Cablegate: 2003 Zimbabwe Budget: Initial Readout
This record is a partial extract of the original cable. The full text of the original cable is not available.
UNCLAS HARARE 002546
SIPDIS
STATE FOR AF/S
NSC FOR SENIOR AFRICA DIRECTOR JFRAZER
USDOC FOR 2037 DIEMOND
PASS USTR ROSA WHITAKER
TREASURY FOR ED BARBER AND CWILKENSON
DEPT PASS USAID FOR MARJORIE COPSON
E.O. 12958: N/A
TAGS: ECON EFIN ETRD ZI
SUBJECT: 2003 Zimbabwe Budget: Initial Readout
Ref: Harare 2296
1. Summary: The Finance Ministry's budget for 2003 all but
guarantees Zimbabwe's economy will continue to freefall.
The private sector is bracing for hyperinflation. End
Summary.
2. In a surreal Nov. 14 presentation to Parliament, Finance
Minister Herbert Murewa astutely diagnosed what ails
Zimbabwe's economy: a) overspending, b) counterproductive
price controls, c) falling exports and d) lack of foreign
investment. Then he outlined a plan where the GoZ a) spends
almost double its revenue, b) controls prices on still more
products, c) raises an already crippling indirect tax on
export revenue and d) creates one of the most inhospitable
investment climates in Sub-Sahara Africa.
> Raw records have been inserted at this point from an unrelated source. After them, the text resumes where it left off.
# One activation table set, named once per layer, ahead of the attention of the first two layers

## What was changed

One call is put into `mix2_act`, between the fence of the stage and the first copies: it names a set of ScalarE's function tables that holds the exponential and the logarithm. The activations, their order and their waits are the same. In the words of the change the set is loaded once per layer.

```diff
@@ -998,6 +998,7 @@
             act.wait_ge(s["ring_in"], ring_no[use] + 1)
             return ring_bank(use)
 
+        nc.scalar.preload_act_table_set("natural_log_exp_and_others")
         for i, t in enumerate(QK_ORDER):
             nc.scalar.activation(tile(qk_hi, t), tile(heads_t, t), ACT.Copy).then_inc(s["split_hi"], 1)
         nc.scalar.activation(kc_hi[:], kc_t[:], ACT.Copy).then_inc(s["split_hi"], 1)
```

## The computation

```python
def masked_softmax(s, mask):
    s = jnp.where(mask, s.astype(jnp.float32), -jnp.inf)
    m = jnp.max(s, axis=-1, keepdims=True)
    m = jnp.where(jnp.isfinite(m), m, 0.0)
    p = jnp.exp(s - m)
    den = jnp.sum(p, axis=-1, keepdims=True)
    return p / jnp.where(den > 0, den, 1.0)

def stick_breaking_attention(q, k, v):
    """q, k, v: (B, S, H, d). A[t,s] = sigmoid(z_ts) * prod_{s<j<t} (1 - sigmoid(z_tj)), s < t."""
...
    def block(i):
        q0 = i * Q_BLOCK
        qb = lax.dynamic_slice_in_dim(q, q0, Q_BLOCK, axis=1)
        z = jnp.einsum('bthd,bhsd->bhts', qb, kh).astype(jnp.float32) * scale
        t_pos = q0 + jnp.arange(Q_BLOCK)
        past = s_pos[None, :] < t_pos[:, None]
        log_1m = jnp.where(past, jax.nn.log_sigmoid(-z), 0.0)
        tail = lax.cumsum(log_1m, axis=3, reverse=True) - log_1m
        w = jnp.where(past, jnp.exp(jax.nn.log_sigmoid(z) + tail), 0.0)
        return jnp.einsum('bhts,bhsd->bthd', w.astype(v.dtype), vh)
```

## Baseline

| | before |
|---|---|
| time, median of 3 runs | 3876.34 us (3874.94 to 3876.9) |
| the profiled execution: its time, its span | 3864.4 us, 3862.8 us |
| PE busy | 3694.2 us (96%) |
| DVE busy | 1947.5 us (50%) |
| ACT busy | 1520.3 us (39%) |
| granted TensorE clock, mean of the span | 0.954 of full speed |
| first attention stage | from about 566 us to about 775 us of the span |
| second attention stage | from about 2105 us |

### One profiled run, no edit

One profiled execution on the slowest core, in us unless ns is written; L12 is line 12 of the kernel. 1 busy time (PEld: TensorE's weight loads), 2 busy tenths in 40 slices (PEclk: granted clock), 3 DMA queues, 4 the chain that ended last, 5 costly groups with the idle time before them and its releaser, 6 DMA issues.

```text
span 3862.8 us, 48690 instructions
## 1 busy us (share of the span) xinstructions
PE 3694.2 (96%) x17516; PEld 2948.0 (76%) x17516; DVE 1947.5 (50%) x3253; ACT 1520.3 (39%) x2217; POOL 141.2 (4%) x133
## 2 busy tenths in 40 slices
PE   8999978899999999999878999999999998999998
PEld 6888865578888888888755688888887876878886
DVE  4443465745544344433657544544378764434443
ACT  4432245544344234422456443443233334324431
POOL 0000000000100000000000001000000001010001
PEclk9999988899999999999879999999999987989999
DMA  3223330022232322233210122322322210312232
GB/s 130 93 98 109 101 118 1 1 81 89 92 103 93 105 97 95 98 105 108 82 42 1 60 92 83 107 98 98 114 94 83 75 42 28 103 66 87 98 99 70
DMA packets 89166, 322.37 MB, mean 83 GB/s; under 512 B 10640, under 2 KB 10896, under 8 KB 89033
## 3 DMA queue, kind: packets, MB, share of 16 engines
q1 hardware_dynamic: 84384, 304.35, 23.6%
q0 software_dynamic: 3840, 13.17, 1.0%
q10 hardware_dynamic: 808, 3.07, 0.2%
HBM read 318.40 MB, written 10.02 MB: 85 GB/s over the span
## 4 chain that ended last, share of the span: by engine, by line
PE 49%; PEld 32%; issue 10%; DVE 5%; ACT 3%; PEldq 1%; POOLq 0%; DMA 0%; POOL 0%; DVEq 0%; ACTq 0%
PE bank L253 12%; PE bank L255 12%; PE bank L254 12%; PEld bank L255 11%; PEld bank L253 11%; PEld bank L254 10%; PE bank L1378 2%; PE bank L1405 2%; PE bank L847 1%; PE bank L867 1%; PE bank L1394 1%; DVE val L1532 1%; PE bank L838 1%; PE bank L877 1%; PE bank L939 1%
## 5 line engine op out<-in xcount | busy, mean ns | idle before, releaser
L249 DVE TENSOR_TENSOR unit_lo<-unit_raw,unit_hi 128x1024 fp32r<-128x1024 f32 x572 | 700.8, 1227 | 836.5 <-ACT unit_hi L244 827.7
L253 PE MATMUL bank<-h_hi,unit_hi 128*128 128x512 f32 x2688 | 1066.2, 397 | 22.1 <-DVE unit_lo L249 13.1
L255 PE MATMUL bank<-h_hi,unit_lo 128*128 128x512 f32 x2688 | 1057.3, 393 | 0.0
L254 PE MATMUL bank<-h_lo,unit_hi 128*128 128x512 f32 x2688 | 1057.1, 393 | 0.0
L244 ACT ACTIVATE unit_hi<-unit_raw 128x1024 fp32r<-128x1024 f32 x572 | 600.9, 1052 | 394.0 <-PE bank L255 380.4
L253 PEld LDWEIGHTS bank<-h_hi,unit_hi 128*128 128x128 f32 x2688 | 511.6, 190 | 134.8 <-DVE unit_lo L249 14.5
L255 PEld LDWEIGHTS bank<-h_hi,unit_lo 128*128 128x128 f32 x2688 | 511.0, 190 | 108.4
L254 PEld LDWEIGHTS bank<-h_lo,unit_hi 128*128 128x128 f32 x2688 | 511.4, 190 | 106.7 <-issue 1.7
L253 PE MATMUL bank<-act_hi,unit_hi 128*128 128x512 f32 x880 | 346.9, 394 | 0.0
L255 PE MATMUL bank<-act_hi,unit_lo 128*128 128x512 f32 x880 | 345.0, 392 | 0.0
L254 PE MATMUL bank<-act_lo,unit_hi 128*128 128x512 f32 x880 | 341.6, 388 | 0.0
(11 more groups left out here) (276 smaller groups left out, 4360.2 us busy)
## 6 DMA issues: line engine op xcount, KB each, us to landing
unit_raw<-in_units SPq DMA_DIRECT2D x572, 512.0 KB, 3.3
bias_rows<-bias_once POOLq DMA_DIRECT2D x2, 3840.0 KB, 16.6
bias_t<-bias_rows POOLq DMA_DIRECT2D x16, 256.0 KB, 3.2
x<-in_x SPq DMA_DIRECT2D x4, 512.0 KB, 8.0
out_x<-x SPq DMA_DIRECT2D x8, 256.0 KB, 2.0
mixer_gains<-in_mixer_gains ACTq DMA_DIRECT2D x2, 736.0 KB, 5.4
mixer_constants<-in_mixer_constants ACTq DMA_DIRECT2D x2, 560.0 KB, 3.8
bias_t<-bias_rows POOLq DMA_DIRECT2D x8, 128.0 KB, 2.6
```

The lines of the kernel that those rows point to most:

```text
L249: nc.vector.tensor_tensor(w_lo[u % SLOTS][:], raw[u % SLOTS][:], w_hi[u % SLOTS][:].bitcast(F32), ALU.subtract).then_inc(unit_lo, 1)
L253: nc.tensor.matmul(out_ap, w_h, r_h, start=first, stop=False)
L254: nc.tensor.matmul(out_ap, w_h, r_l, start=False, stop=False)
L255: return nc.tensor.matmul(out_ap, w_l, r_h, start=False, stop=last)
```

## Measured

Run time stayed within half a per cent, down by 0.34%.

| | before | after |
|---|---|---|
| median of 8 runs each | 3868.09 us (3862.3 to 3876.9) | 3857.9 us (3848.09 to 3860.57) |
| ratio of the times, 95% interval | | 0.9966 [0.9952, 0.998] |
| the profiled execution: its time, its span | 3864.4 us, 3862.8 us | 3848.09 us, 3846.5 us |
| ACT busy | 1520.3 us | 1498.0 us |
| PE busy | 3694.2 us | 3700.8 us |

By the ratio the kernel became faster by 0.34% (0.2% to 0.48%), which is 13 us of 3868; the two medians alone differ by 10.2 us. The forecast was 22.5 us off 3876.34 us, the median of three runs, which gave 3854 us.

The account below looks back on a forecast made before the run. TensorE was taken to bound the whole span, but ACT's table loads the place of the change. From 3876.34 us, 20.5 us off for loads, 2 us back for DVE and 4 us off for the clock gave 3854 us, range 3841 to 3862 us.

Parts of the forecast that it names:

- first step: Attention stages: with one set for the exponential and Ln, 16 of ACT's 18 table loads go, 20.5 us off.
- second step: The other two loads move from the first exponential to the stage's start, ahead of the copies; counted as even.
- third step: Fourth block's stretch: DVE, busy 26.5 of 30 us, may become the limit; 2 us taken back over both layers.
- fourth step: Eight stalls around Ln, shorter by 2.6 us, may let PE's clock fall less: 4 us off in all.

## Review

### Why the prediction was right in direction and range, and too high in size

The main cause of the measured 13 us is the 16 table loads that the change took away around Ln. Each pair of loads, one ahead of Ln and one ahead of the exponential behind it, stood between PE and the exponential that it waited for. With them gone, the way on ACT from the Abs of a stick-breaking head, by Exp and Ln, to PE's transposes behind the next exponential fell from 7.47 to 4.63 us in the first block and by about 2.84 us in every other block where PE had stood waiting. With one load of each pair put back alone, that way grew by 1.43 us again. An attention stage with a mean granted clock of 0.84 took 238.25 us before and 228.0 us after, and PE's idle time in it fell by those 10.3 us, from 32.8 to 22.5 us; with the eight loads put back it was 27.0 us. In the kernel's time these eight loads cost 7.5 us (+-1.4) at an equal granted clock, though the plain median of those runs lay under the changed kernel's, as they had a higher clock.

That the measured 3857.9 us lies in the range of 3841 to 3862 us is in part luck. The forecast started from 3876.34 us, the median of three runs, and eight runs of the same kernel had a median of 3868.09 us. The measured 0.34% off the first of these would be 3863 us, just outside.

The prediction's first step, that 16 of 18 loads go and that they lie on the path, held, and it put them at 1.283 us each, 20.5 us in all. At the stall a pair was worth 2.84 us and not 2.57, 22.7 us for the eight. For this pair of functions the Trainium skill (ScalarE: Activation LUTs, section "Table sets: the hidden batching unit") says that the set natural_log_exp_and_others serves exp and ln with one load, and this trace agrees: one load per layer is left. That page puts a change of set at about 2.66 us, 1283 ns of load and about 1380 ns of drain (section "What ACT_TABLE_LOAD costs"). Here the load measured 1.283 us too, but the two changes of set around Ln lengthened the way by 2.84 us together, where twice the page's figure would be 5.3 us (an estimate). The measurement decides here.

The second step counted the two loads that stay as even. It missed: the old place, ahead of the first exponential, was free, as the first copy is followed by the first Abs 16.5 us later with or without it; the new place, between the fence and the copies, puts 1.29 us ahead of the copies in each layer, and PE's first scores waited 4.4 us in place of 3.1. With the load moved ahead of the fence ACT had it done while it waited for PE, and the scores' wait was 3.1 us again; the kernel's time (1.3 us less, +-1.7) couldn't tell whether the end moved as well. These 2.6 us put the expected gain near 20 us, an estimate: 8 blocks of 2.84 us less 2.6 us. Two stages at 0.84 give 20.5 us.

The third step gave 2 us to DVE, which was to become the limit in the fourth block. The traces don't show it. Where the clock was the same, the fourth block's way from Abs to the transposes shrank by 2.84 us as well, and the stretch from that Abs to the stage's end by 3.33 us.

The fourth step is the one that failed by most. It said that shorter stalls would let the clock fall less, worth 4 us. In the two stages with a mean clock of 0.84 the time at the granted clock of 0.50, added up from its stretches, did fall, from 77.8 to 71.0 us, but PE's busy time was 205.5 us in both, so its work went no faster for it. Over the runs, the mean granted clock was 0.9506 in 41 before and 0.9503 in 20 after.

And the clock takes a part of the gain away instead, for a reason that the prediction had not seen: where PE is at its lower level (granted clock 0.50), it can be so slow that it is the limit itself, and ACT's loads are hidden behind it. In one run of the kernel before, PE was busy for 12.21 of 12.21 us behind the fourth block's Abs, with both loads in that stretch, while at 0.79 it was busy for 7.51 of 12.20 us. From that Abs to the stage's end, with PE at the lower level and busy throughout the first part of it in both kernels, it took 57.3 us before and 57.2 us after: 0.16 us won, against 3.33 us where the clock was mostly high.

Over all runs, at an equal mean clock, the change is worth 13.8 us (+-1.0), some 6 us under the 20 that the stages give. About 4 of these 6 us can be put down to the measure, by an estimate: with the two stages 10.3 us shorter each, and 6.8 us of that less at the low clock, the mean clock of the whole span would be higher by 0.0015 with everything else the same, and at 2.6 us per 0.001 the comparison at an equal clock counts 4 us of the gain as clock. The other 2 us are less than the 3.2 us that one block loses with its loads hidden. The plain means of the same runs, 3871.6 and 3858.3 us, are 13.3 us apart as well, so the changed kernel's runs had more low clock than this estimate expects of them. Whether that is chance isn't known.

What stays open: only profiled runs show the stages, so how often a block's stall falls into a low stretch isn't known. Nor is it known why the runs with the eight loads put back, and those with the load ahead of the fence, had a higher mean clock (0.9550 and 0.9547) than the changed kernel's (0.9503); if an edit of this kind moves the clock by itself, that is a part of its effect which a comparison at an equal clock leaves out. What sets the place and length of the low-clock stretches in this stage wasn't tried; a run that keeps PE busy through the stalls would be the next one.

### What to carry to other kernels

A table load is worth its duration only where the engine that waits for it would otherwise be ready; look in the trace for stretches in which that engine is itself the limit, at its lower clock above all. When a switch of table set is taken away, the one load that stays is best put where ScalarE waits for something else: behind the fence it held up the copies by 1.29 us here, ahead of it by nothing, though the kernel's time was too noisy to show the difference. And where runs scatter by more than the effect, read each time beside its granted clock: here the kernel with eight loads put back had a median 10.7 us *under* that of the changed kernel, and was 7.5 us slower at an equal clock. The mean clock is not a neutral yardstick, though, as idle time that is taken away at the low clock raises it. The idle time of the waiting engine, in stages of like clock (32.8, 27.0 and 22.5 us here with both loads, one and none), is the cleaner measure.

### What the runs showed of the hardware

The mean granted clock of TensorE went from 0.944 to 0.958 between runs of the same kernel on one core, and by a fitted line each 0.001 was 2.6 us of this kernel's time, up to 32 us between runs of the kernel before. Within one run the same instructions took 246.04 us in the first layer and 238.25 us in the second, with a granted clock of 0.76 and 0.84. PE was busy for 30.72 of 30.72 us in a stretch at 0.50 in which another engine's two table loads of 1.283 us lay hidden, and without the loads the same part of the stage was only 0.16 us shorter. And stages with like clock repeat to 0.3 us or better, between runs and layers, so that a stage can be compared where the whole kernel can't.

3. The proposal contained a few truly bizarre elements. To
stem the Zimdollar's devaluation in parallel markets -- from
about 300-to-1700 :1 US$ in a year -- the GoZ proposes
closing down exchange booths, a move that will only force
currency trading behind closed doors. It was bad enough
that the portion of export revenue companies must exchange
at the official rate of 55:1 will rise from 40 to 50
percent; Murewa proposed that the remaining 50 percent of
revenue would now pass through the Reserve Bank as well. If
exporters fail to spend the hard currency in 60 days, they
lose it. This could amount to a nearly 100 percent revenue
tax on exporters, almost the sole source of foreign exchange
in Zimbabwe's current accounts. (The country can no longer
borrow abroad or attract foreign investment.) Murewa
mentioned privatizations without naming parastatals, but it
is doubtful this Government could stomach auctioning
national assets to Western companies, especially for the
bargain-basement valuations the market would now pay.
4. Comment: In spite of Zimbabwe's catastrophic economic
performance, perhaps the worst of any country in 2002, the
Government still believes it can hijack markets. We already
reviewed several 2003 budget measures after obtaining an
internal Reserve Bank working paper 4 weeks ago (ref) and
will more thoroughly examine the budget in future reports.
Based on presentations and questions at a
PriceWaterhouseCoopers budget seminar a day after the budget
speech, companies have already written off next year's
economy. They are swapping ideas openly about corporate
survival tactics during hyperinflation (i.e., beefing up
procurement sections to take advantage of widening price
variants, moving cash more swiftly through money market
accounts) and more discreetly about straying into Zimbabwe's
burgeoning informal economy. End Comment.